I should probably back up just a bit—my story, like so many other stories, started with a competition—an invention competition. It’s a great big hoopla event, held every year and all young gnomes are expected to participate. My Papa says I have to participate, though he won’t help me. He said, “Challenge makes you grow and builds character.” I might have some growing to do yet, but I already like my character. I want to explore and learn and see things that not many others get to see. And though I don’t think I need to participate to build my anything, thank you very much, and I don’t really see what all the ballyhoo is over inventions, I sure do want that prize. The chance to see the Lower Caves and places that some say the Ancients visited, leaving art and stuff behind…well, that is just too good an opportunity to explore, I don’t wanna miss out.
Maybe I should back up just a little more. My name is Emirenka Prichozka, Emi for short, and I am eight years old, which, if you ask me, is plenty old enough to do some exploring, though both Papa and Mum keep telling me to be grounded, or that I’m grounded. I’m not really sure which it is, but something to do with the ground, which is fine by me since the most interesting stuff is found in the ground. I am not too sure, though, why their faces get so stern when they say it. Maybe they wanted to find stuff too, or maybe they want me to work on inventions. Anyhoo, all I know is that I gotta come up with an invention or two to get a chance to visit those Lower Caves. And I know that has to be worth it, cuz Mayor Visselly said so and when Mayor Visselly says so, you just know it’s true.
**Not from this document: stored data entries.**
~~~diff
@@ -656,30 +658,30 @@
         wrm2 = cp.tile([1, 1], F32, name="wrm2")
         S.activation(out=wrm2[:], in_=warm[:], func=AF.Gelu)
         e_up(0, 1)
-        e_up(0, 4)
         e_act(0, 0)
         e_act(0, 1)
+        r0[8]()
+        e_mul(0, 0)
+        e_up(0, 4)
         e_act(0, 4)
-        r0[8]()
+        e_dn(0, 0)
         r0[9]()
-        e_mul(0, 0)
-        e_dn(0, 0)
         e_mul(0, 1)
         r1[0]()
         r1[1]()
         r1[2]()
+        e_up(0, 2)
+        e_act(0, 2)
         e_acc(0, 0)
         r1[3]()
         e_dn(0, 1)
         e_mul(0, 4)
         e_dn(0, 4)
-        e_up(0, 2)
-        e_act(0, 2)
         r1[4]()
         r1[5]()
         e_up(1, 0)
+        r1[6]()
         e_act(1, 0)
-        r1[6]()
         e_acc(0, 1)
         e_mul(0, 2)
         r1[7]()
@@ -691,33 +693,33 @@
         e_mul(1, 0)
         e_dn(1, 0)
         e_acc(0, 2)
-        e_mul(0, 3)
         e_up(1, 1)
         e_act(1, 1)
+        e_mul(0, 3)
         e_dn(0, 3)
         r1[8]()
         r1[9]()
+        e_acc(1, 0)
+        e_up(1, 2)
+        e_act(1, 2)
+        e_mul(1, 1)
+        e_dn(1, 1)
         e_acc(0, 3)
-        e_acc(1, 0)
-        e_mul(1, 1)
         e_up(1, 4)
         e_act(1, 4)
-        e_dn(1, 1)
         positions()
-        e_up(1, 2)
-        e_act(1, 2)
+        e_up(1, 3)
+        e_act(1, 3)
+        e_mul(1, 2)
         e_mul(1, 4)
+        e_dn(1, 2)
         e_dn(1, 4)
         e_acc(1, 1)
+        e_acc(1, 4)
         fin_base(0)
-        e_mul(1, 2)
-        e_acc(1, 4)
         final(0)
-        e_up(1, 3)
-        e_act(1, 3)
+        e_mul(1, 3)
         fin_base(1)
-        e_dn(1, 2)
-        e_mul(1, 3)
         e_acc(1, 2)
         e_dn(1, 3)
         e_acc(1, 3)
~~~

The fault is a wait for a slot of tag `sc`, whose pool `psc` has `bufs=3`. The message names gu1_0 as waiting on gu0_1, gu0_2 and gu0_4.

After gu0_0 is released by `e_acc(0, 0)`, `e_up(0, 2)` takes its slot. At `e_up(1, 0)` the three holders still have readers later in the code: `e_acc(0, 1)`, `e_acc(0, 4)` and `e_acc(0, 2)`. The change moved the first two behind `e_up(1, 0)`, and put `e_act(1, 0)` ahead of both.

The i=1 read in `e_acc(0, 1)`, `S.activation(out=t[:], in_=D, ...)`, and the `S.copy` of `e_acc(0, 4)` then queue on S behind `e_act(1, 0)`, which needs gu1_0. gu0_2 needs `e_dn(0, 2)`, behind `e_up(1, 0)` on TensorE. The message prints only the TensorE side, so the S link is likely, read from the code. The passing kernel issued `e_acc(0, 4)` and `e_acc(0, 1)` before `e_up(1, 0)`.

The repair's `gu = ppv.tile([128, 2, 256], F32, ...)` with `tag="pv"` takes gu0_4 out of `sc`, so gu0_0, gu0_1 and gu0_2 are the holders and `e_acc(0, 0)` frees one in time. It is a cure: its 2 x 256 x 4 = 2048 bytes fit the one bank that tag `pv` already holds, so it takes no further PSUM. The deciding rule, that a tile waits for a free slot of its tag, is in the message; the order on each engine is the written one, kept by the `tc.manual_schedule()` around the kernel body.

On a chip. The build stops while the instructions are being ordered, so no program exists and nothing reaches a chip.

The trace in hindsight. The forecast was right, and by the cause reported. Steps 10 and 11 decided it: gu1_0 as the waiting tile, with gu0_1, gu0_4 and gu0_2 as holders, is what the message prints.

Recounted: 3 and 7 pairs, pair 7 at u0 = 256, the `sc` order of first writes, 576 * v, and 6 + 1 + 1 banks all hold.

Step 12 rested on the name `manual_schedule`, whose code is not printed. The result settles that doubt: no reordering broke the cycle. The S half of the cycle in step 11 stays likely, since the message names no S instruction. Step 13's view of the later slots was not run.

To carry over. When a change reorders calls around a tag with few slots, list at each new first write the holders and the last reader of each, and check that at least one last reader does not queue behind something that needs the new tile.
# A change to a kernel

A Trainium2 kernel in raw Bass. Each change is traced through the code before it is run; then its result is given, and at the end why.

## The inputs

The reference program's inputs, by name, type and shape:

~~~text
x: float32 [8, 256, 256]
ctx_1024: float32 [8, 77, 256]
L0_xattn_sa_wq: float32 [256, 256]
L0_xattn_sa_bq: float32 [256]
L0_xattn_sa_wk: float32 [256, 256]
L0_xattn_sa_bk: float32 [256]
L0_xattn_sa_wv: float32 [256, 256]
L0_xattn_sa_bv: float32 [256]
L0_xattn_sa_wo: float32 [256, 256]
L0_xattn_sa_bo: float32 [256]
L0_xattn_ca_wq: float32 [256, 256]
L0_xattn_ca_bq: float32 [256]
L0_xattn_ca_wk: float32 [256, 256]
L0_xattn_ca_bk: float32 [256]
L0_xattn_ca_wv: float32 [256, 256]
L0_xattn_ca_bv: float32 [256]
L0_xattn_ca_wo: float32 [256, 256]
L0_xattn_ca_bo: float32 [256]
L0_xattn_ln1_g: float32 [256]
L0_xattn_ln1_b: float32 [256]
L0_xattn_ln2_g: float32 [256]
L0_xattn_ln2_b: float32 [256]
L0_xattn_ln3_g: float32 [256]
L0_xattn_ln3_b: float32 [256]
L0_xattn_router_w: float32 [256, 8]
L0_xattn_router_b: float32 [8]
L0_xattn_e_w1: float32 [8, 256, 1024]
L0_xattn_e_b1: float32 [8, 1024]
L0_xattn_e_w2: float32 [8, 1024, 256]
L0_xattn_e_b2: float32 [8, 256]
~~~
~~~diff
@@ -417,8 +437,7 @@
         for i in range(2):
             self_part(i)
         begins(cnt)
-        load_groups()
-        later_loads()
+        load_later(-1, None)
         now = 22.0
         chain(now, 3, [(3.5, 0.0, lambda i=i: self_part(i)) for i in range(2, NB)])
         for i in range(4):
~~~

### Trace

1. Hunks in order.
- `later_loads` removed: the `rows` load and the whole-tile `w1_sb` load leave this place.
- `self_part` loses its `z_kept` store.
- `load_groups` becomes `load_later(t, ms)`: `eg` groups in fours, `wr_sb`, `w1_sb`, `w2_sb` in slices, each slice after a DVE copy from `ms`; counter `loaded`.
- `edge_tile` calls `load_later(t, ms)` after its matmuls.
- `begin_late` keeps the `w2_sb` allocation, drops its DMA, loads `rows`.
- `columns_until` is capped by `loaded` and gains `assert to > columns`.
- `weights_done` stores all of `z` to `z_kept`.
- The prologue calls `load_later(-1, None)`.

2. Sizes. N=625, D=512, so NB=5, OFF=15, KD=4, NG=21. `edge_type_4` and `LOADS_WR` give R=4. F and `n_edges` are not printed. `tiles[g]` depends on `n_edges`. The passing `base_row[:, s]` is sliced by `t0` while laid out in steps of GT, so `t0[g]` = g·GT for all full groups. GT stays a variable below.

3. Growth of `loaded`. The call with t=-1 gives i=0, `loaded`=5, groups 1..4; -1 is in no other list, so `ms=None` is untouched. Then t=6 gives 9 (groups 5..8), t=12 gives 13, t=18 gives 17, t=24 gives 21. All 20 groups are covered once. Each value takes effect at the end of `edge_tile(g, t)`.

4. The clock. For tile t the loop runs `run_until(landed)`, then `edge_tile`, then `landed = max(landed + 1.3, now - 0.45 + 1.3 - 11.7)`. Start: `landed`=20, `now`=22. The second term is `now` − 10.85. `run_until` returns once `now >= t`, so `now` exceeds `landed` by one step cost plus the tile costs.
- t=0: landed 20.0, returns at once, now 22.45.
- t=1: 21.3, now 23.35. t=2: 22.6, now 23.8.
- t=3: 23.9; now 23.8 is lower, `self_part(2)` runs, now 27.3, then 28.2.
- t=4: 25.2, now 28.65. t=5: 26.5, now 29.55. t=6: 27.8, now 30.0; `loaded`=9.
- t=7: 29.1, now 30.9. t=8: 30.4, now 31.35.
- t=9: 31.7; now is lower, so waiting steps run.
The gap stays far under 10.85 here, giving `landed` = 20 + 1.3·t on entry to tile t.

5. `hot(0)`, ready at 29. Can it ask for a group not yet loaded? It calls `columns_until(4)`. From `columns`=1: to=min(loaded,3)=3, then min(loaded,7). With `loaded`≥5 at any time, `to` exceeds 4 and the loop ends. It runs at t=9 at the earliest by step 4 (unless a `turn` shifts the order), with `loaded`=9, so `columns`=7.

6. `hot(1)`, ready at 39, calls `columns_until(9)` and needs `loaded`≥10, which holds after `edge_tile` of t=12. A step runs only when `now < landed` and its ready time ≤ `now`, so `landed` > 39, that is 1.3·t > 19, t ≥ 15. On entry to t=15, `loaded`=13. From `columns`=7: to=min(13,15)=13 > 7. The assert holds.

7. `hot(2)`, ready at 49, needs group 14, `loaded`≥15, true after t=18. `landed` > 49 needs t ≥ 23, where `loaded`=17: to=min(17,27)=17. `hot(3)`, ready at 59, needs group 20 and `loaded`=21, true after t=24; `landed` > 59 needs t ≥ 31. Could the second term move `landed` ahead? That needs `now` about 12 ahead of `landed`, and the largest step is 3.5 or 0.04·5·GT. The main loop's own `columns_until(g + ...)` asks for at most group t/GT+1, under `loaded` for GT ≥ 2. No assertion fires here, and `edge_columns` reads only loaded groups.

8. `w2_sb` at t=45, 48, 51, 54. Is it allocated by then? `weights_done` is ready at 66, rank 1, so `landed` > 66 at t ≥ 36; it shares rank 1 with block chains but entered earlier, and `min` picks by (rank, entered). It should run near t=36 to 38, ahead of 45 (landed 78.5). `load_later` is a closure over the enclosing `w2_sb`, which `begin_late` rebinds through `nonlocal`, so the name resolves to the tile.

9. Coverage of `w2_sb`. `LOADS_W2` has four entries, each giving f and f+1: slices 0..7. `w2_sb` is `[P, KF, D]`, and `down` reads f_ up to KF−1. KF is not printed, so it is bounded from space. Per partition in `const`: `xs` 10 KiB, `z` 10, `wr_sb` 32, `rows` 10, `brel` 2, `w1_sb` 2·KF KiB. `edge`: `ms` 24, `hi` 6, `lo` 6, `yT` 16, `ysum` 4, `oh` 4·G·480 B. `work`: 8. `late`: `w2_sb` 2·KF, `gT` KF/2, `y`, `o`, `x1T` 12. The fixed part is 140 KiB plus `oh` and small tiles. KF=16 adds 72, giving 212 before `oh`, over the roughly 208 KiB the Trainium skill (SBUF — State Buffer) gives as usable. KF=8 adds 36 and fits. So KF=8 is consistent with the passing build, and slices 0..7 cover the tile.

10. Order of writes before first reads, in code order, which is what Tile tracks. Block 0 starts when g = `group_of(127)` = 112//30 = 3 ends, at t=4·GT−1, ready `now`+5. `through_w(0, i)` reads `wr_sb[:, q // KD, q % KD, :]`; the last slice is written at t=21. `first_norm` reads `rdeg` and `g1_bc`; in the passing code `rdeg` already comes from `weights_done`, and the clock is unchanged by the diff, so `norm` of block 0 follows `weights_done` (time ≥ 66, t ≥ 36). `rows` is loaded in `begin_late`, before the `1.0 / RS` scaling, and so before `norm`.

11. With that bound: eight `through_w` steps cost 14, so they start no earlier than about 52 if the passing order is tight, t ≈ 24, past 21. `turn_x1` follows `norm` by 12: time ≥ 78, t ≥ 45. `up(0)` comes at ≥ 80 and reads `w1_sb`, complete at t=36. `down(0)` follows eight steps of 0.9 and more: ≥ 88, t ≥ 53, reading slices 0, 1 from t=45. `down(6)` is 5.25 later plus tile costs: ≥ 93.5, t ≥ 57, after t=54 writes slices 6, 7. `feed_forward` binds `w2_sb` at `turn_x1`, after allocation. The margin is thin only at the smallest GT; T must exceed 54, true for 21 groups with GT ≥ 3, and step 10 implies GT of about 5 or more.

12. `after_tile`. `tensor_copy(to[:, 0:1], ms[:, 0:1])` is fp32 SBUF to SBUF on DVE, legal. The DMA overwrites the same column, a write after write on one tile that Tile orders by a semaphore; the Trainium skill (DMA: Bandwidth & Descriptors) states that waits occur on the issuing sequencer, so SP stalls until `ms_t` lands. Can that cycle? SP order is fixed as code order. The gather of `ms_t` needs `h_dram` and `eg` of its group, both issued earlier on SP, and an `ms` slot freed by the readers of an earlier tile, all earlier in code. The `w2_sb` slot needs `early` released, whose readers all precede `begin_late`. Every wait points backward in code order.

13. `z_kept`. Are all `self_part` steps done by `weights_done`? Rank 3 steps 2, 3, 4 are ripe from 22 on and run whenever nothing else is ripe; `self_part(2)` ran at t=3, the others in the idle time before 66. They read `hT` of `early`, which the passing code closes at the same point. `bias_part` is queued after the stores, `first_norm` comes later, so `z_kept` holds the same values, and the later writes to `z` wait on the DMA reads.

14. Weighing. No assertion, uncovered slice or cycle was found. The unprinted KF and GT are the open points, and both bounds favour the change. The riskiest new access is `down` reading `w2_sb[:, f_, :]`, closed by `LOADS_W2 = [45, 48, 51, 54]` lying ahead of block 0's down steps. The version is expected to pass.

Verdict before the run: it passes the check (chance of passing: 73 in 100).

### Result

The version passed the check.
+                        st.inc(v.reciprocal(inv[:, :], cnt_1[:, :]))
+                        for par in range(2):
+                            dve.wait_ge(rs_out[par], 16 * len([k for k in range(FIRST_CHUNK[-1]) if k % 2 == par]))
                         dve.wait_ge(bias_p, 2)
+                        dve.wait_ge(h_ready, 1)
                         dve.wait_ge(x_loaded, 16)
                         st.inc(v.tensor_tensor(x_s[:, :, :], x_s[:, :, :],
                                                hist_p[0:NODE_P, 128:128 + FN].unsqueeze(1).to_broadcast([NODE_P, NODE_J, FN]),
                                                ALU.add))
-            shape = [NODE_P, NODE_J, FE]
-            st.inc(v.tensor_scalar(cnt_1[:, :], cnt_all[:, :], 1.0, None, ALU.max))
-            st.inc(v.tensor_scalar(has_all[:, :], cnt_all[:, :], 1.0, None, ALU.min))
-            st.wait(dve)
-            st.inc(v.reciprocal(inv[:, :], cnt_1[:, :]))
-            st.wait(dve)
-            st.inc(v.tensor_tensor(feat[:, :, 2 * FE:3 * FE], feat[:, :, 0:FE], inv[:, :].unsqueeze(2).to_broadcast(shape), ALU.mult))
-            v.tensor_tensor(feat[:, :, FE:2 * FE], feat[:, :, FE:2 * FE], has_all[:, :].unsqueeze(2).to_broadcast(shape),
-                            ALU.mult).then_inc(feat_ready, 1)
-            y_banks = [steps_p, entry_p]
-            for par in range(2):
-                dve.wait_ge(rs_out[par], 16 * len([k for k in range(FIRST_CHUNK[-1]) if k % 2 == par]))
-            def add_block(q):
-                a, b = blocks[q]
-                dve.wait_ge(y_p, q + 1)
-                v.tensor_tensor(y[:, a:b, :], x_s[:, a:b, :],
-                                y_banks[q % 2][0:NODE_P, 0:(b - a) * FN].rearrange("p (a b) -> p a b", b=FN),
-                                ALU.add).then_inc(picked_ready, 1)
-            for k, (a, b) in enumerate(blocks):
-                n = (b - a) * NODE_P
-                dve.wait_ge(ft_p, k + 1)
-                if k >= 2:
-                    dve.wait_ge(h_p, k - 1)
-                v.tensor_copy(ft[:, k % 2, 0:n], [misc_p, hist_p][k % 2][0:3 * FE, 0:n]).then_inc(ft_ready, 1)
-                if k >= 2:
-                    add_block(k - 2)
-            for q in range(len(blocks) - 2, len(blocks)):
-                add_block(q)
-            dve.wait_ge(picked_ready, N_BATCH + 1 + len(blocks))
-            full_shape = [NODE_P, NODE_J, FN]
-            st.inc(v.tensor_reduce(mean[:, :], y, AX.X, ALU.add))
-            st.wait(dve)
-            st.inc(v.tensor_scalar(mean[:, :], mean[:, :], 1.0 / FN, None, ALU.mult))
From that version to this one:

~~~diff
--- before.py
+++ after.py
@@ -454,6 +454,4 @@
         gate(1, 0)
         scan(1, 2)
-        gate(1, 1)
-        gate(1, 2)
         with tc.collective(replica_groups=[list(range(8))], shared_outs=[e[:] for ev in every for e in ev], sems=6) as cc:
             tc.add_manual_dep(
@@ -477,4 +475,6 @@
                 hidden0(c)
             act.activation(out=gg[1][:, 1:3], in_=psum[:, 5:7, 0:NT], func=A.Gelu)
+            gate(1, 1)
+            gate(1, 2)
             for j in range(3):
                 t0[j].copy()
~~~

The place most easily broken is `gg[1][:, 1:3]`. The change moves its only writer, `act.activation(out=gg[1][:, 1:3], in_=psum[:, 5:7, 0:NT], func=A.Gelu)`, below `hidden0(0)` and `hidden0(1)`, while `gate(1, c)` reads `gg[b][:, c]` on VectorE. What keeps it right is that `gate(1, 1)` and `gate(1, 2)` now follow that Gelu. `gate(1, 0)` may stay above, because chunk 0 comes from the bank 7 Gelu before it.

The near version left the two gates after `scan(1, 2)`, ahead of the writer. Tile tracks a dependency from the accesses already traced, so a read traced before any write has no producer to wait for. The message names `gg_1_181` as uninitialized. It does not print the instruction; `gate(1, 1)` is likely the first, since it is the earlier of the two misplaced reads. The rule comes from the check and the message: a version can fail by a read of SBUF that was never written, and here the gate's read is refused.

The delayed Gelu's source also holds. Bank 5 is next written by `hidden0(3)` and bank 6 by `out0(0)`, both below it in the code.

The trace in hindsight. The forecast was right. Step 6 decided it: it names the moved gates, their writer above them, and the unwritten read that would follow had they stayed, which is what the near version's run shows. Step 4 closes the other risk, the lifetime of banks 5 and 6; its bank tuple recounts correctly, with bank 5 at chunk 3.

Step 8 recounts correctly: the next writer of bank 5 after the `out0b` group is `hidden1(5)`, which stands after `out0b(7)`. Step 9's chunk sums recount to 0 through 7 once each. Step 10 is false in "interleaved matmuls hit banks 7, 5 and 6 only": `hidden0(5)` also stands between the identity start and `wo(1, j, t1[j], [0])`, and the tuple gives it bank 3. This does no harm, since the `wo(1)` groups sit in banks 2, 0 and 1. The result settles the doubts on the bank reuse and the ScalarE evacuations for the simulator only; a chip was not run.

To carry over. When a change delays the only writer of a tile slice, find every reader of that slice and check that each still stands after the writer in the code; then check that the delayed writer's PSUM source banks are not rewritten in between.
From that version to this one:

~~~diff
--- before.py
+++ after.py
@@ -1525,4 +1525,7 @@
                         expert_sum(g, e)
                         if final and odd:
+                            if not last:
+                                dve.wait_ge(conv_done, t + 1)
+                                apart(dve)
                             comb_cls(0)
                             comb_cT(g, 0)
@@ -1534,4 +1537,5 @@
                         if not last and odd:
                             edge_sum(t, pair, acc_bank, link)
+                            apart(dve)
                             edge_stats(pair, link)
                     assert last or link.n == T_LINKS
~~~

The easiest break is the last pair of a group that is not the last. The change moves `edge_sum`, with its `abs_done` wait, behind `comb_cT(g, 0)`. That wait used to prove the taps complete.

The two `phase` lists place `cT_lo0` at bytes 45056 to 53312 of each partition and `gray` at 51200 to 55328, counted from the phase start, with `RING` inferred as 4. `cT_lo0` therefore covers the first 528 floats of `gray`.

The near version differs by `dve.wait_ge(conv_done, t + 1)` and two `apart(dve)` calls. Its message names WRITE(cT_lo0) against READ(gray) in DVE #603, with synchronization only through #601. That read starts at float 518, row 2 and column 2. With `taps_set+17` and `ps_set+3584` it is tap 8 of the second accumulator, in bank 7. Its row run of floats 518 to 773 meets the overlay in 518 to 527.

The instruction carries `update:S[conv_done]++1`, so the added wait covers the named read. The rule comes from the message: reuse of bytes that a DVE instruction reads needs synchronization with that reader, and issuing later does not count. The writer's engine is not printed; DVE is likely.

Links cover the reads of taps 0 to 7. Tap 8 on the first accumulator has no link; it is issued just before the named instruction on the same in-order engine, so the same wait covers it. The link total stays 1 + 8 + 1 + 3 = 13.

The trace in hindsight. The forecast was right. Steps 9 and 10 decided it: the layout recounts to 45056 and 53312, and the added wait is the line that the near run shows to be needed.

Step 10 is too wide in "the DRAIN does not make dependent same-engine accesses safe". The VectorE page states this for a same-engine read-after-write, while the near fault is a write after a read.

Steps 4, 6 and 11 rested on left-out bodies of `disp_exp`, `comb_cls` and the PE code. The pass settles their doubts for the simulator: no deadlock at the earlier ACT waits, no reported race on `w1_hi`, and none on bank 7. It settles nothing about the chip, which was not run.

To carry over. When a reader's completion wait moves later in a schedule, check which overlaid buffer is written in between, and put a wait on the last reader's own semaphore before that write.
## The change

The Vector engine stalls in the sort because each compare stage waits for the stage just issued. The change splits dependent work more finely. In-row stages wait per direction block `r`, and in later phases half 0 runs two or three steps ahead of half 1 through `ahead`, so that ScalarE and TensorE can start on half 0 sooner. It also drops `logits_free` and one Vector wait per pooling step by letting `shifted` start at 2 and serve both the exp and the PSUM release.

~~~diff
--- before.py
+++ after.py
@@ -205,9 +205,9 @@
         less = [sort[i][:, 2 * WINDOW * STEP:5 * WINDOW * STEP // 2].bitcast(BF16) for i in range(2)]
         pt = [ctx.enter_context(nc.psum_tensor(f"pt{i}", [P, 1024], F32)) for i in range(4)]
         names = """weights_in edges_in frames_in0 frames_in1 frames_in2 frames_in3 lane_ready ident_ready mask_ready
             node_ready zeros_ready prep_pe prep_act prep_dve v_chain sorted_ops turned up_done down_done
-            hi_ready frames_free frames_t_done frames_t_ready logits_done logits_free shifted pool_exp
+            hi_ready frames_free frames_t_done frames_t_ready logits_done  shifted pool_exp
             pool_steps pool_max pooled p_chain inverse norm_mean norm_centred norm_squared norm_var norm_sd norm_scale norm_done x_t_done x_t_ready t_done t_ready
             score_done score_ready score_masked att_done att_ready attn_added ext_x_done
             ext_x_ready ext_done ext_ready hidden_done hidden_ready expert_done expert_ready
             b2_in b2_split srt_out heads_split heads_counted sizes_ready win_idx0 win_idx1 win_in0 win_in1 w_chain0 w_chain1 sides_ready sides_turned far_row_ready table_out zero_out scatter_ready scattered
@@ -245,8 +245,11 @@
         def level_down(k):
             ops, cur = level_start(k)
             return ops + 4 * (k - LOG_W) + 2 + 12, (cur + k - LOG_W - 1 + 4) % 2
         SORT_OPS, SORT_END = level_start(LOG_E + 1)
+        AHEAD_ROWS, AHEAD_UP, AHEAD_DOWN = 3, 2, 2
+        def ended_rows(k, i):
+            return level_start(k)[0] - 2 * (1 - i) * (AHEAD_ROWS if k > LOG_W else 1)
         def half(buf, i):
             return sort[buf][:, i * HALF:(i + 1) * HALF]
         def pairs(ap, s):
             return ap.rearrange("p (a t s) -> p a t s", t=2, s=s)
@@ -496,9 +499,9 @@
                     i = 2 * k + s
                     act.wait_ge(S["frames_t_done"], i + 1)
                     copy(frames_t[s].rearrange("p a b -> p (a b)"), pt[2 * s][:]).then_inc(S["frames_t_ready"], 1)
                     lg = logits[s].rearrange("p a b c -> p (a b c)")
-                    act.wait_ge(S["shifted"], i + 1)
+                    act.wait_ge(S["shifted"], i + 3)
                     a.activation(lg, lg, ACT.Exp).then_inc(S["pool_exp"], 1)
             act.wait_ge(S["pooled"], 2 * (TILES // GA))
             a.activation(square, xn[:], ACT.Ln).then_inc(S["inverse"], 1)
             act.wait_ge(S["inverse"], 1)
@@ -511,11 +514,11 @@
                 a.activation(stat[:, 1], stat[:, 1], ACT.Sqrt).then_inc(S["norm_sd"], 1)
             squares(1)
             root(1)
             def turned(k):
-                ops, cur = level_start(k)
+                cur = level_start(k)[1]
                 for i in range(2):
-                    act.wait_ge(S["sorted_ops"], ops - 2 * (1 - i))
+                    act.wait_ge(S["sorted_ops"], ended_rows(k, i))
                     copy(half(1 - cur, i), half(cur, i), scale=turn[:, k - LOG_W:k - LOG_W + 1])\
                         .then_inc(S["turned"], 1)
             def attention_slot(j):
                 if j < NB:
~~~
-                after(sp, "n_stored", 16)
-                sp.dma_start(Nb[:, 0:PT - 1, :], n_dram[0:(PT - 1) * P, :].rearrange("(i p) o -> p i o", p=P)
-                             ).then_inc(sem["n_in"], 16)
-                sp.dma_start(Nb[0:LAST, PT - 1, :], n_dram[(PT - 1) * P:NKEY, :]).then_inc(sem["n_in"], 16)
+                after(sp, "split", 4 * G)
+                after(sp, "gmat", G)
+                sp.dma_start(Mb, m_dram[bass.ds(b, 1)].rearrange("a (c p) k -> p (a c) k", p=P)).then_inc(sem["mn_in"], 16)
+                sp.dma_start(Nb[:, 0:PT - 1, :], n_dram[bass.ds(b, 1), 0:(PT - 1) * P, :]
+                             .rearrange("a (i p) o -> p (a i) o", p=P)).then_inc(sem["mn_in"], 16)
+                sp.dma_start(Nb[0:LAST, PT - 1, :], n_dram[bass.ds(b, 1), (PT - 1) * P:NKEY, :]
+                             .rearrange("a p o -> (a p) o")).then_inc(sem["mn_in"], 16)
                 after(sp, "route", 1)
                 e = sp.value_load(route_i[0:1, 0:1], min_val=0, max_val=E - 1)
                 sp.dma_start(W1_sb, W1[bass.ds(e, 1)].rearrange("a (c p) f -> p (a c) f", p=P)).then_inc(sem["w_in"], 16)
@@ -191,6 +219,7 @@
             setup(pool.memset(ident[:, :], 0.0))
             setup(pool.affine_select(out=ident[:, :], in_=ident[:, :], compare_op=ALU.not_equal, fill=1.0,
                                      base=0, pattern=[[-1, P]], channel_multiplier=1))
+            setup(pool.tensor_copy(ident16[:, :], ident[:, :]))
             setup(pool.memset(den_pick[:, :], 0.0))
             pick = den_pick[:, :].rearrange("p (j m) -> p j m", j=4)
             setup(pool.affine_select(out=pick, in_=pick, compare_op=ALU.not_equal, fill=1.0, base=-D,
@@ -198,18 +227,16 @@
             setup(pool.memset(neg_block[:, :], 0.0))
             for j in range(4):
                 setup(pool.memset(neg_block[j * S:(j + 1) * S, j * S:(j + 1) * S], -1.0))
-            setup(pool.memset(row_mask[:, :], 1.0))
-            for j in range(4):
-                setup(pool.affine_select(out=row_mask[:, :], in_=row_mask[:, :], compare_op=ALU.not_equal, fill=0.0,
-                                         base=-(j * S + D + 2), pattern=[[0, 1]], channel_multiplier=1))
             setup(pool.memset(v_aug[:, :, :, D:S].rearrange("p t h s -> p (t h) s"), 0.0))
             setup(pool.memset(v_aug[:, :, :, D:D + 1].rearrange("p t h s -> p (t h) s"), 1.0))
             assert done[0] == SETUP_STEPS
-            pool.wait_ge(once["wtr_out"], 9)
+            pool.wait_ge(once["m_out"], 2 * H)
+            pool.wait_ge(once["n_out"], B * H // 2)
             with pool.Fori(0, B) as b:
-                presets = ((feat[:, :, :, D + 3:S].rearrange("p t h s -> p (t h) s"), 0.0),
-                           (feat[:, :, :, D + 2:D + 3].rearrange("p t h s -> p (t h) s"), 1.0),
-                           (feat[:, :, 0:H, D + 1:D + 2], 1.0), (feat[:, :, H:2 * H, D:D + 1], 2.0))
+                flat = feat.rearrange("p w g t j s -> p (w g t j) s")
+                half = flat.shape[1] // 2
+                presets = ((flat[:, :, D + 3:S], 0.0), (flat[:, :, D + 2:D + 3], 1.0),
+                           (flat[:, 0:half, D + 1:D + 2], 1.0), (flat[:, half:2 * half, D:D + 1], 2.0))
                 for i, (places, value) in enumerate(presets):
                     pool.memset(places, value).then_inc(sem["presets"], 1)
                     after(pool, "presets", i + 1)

Anyhoo. That’s enough about me. Let me show you instead, because right now—this very minute I’m telling you about—I am not where I’m supposed to be.
I’m on the Long Ledge. It runs above the Bat Cave like a shelf somebody forgot to dust, and you’re not allowed up here, which is silly, because it’s the best place in the whole world to think. Down below, the workshops clang and hiss and somebody’s contraption goes whump and everybody cheers or groans, I can’t tell which. Up here it’s just me, the cool air, and the little drippy sound the cave makes—that kerplunk, kerplunk always makes me smile.
And Pip, of course.
Pip is my bat. I don’t mean a bat I caught, I mean my bat, the way Livvy’s gears are her gears. He’s about the size of my two hands cupped together and he sleeps in my hood and he is, if you want my opinion, the cleverest person I know, even though he is not technically a person, not really.
Right now, he’s hanging off my sleeve upside down, which is how he does most of his best thinking. I was actually about to tell him my brilliant idea for an invention when—hey! All at once, he isn’t there anymore. He just drops, opens up those leathery wings, and goes flickering off along the ledge into the dark where the tunnel gets so skinny it turns into nothing—where there’s no thing, where the ledge just ends.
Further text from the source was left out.